Nadat ongeveer twintig jaar geleden werd begonnen met de eerste nieuwbouwprojecten, kwamen de ontwikkelingen op Katendrecht vlot op stoom. Er verrezen nieuwe blokken koopwoningen en het Deliplein werd ontwikkeld tot een hip uitgaansgebied dat via een voetgangersbrug met de Wilhelminapier werd verbonden. Dit alles veroorzaakte een ware clash of cultures. Terwijl gezinnen van elders toestroomden om zich te vestigen in de nieuwe koophuizen, bleven de oude bewoners in hun huurwoningen zitten, vaak historische panden die in de periode van de stadsvernieuwing waren gerenoveerd. Met gele voordeuren, gesloten balkons, dikke kunststof kozijnen en witte trespa beplating, droegen die het stigma van de sociale woningbouw. Het pregnante verschil in uitstraling met de nieuwbouwwoningen onderstreepte de kloof in inkomen en achtergrond die op Katendrecht werd gevoeld.
Het geplande gevelonderhoud van de panden aan de Rechthuislaan en Tolhuislaan bood een kans om iets aan deze situatie te doen. Na overleg met de bewoners besloot corporatie Woonstad tot een omvattende renovatie waarmee zowel de duurzaamheid als de architectonische uitstraling van de woningen zou worden verbeterd. Omdat de werkzaamheden in bewoonde staat zouden worden uitgevoerd, waren daarbij alle pijlen gericht op het exterieur.

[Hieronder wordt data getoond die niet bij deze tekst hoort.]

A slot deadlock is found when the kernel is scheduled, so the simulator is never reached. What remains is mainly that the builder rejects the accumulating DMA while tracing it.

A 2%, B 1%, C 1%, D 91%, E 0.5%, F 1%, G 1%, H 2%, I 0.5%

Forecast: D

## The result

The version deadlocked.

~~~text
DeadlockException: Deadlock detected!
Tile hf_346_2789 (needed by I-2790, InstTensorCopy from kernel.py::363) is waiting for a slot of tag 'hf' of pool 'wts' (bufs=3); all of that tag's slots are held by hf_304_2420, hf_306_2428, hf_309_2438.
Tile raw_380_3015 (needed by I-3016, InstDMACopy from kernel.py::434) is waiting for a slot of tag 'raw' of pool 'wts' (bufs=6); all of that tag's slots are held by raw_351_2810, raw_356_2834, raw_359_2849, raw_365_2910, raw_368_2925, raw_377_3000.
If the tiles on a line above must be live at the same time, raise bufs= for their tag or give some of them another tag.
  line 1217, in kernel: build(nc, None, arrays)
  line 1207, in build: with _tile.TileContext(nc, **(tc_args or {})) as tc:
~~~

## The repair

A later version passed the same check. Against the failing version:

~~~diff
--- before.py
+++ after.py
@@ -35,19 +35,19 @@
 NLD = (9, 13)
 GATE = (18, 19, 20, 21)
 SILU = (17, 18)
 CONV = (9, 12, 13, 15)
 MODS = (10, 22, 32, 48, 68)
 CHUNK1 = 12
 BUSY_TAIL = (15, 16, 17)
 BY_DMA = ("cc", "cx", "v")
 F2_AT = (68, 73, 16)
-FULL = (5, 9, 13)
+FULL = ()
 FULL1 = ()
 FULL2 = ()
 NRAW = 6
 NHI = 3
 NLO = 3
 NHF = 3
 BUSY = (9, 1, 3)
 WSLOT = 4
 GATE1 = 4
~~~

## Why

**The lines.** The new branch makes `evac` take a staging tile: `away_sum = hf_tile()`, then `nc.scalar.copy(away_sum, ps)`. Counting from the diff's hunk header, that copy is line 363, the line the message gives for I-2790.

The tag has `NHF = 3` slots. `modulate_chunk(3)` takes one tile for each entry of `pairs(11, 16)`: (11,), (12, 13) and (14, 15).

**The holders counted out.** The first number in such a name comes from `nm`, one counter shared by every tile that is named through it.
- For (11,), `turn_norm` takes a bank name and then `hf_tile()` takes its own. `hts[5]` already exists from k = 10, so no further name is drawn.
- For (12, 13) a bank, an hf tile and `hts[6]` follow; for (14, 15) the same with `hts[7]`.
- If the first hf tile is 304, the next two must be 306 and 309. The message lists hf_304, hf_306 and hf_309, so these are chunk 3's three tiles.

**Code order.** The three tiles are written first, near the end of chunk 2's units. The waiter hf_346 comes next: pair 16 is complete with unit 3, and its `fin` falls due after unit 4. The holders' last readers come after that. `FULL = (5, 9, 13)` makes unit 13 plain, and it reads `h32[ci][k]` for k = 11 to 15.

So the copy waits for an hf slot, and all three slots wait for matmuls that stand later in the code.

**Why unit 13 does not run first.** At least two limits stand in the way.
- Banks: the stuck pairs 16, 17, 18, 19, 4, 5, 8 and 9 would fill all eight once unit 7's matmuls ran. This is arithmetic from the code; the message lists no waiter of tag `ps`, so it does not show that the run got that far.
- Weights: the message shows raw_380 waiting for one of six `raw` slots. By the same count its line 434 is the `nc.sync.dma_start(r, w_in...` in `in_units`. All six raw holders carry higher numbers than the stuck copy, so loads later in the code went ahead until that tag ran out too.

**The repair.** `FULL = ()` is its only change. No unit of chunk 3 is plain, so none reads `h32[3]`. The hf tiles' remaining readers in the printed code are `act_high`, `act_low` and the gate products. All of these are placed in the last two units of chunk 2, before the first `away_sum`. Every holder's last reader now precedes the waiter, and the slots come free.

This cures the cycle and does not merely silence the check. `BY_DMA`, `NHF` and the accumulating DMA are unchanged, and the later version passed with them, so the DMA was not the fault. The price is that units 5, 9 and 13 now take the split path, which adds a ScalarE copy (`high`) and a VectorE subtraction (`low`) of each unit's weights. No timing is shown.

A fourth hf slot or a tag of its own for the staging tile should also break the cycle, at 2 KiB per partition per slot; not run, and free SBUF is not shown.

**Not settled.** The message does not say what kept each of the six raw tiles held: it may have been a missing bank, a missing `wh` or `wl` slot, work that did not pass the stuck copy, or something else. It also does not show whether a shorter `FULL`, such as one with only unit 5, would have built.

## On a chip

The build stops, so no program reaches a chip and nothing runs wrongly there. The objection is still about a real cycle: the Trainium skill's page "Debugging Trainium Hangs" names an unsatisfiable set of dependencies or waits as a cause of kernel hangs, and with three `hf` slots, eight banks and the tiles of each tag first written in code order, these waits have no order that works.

De jury is onder de indruk van het improvisatievermogen van het team achter dit project dat zich richtte op de historische kwaliteiten. Omdat originele geveltekeningen meestal niet meer beschikbaar waren en er soms op onnavolgbare wijze was ingegrepen tijdens de stadsvernieuwing, zagen de ontwerpers zich genoodzaakt te werken op basis van historische foto’s. Daarbij bleek het normale ‘architectengereedschap’ van ontwerpprogramma’s als autocad en sketchup onbruikbaar en bood uiteindelijk photoshop onverwacht soelaas. De onorthodoxe ontwerpmethode werkte wonderwel voor dit ontwerp dat het midden houdt tussen renovatie en restauratie. Zonder strikt historisch te restaureren zijn op basis van oude foto’s de oorspronkelijke kwaliteiten van de negentiende en vroeg twintigste-eeuwse straatwand weer zichtbaar gemaakt en werd een bescheiden eenentwintigste laag is toegevoegd. 

Het resultaat stemt optimistisch. De jury noemt het voorbeeldstellend dat opdrachtgever Woonstad de woningen als kernvoorraad blijft beschouwen en in de toekomst ervan blijft investeren. De vaardige renovatie onderscheidt zich zowel door architectonische kwaliteit als sociale waarde. Het laat zien dat dit soort investeringen haalbaar en waardevol is, een belangrijk signaal in een gemengde stad als Rotterdam die ook in een oververhitte woningmarkt woonruimte wil blijven bieden voor iedereen. Intussen voelen de huurders van de Rechthuislaan en Tolhuislaan zich gewaardeerd en gezien door een ingreep die de verschillen tussen oud-Katendrechters en nieuwkomers kleiner maakt. ‘Het lijkt net alsof ik straks ook in een koopwoning woon’ was een reactie op een van de bewonersavonden. 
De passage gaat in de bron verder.